А нынче опять прелестный день. Низкое солнце ясно и кротко. В саду много голых, черных деревьев, цветут осенние цветы. И что-то тонкое, голубое, необыкновенно прекрасное в долинах, за ветвями сада. И в сердце благодарность кому-то и за что-то. За что? Ведь ничего нет и не будет… хотя так ли это, точно ли ничего нет, раз она есть, эта умиляющая душу благодарность?

Благодарю и Вас за то, что Вы дали мне возможность выдумать Вас. Вы меня никогда не узнаете, никогда не встретите, но и в этом много печальной прелести. И, быть может, хорошо, что Вы не пишете, что Вы не написали мне ни слова и что я совсем не вижу Вас живым. Разве я могла бы говорить с Вами и чувствовать Вас так, как сейчас, если бы я Вас знала, даже если бы имела хоть одно письмо от Вас? Вы непременно были бы уже не такой, непременно чуть-чуть хуже, и мне было бы менее свободно писать Вам…

Свежеет, а я все не закрываю окна и все смотрю в голубую дымку низменностей и холмов за садом. И это голубое мучительно прекрасно, мучительно потому, что непременно нужно что-то сделать с ним. Что сделать? Я не знаю. Мы ничего не знаем!

5 ноября

Это похоже на дневник, но это все-таки не дневник, потому что теперь у меня есть читатель, хотя бы и предполагаемый…

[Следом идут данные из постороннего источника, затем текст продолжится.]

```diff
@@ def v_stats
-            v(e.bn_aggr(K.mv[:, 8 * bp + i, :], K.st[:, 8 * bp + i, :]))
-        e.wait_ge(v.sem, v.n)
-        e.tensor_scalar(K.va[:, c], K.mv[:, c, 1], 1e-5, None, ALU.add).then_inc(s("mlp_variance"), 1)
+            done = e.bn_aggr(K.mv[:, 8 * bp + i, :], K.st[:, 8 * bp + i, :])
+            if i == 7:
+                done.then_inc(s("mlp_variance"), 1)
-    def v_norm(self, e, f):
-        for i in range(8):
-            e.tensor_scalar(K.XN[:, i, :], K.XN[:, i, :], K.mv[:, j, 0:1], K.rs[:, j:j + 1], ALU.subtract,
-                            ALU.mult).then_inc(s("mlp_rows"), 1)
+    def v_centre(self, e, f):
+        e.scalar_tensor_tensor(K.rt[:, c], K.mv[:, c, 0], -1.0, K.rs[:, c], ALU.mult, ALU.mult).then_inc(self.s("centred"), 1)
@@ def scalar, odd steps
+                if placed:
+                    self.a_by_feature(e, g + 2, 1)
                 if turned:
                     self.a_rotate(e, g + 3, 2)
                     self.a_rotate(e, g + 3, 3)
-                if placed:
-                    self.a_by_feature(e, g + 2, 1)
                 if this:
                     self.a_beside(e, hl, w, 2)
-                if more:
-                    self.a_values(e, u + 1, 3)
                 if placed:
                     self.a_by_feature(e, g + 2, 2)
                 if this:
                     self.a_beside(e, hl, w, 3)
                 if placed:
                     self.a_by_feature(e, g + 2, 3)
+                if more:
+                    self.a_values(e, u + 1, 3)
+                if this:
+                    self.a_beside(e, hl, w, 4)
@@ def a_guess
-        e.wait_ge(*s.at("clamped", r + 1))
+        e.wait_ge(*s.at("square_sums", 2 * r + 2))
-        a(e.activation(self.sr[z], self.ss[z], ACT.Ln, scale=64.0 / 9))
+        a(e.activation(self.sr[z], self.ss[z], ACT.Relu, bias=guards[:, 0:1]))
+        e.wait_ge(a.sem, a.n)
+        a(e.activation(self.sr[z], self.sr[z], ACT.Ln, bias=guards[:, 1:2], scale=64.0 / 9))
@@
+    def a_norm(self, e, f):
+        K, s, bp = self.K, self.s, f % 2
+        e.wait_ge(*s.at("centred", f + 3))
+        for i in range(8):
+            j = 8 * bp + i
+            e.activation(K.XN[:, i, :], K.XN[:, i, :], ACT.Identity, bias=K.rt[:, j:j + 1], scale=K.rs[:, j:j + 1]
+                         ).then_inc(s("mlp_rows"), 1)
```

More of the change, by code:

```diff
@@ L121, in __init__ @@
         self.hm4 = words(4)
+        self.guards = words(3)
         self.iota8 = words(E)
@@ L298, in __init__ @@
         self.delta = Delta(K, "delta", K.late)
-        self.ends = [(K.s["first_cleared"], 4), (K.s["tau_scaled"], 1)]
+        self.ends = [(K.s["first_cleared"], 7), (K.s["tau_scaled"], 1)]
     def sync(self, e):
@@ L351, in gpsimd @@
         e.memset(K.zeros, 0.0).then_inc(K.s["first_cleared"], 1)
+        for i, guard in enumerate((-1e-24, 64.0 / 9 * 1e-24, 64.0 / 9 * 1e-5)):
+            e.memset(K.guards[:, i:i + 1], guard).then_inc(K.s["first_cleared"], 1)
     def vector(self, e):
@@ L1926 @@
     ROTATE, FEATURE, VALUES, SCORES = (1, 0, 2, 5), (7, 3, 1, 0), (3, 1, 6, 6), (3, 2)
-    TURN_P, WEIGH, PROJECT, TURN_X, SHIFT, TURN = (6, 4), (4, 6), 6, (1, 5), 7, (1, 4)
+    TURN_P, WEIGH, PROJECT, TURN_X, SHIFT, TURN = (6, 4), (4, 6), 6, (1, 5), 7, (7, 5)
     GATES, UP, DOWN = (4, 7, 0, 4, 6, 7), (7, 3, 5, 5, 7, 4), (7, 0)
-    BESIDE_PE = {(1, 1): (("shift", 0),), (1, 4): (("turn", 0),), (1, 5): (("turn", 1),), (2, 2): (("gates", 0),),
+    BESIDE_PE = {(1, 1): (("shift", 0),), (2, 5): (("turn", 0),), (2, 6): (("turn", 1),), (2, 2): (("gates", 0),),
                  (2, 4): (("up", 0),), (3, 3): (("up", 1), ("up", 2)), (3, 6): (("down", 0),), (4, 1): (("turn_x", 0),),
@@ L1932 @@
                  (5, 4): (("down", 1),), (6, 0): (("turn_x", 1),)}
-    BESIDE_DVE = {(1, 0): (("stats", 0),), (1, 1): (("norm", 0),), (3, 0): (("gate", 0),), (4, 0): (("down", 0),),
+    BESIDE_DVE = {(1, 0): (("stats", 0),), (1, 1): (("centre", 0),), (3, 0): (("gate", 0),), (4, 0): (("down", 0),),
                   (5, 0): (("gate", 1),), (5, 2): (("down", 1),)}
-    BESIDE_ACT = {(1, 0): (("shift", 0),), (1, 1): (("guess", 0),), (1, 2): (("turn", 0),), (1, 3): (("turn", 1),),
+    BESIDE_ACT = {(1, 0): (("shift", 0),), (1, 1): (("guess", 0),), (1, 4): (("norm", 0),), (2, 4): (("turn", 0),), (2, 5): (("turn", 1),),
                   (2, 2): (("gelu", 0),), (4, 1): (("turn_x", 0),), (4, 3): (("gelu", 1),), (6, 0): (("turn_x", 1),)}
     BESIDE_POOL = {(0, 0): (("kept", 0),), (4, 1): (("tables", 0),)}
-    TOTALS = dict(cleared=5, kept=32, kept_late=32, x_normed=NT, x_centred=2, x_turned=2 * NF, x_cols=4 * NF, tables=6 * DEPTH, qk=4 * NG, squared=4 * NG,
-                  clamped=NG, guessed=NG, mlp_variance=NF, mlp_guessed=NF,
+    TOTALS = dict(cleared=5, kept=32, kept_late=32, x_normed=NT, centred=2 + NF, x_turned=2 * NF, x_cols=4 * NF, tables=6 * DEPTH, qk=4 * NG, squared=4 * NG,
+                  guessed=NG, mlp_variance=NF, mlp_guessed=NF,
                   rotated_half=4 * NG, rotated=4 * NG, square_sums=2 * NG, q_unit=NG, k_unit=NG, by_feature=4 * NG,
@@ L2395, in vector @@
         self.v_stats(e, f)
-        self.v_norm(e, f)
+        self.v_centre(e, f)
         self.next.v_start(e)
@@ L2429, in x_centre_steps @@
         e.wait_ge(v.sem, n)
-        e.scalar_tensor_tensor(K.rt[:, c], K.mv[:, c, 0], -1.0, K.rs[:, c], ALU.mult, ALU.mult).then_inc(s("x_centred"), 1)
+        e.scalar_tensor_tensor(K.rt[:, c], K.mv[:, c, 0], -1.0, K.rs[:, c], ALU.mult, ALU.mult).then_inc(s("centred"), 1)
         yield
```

Что побуждает писать Вас? Желание рассказать что-нибудь или высказать (хотя бы иносказательно) себя? Конечно, второе. Девять десятых писателей, даже самых славных, только рассказчики, то есть, в сущности, не имеют ничего общего с тем, что может достойно называться искусством. А что такое искусство? Молитва, музыка, песня человеческой души… Ах, если бы оставить после себя хоть несколько строк о том, что вот и я жила, любила, радовалась, что и у меня была молодость, весна, Италия… что есть далекая страна на берегах Атлантического океана, где я живу, люблю и все еще чего-то жду даже и теперь… что есть в этом океане дикие и бедные острова и дикая, бедная жизнь каких-то чуждых всему миру людей, ни происхождения, ни темного языка, ни цели существования которых не знает и никогда не узнает никто…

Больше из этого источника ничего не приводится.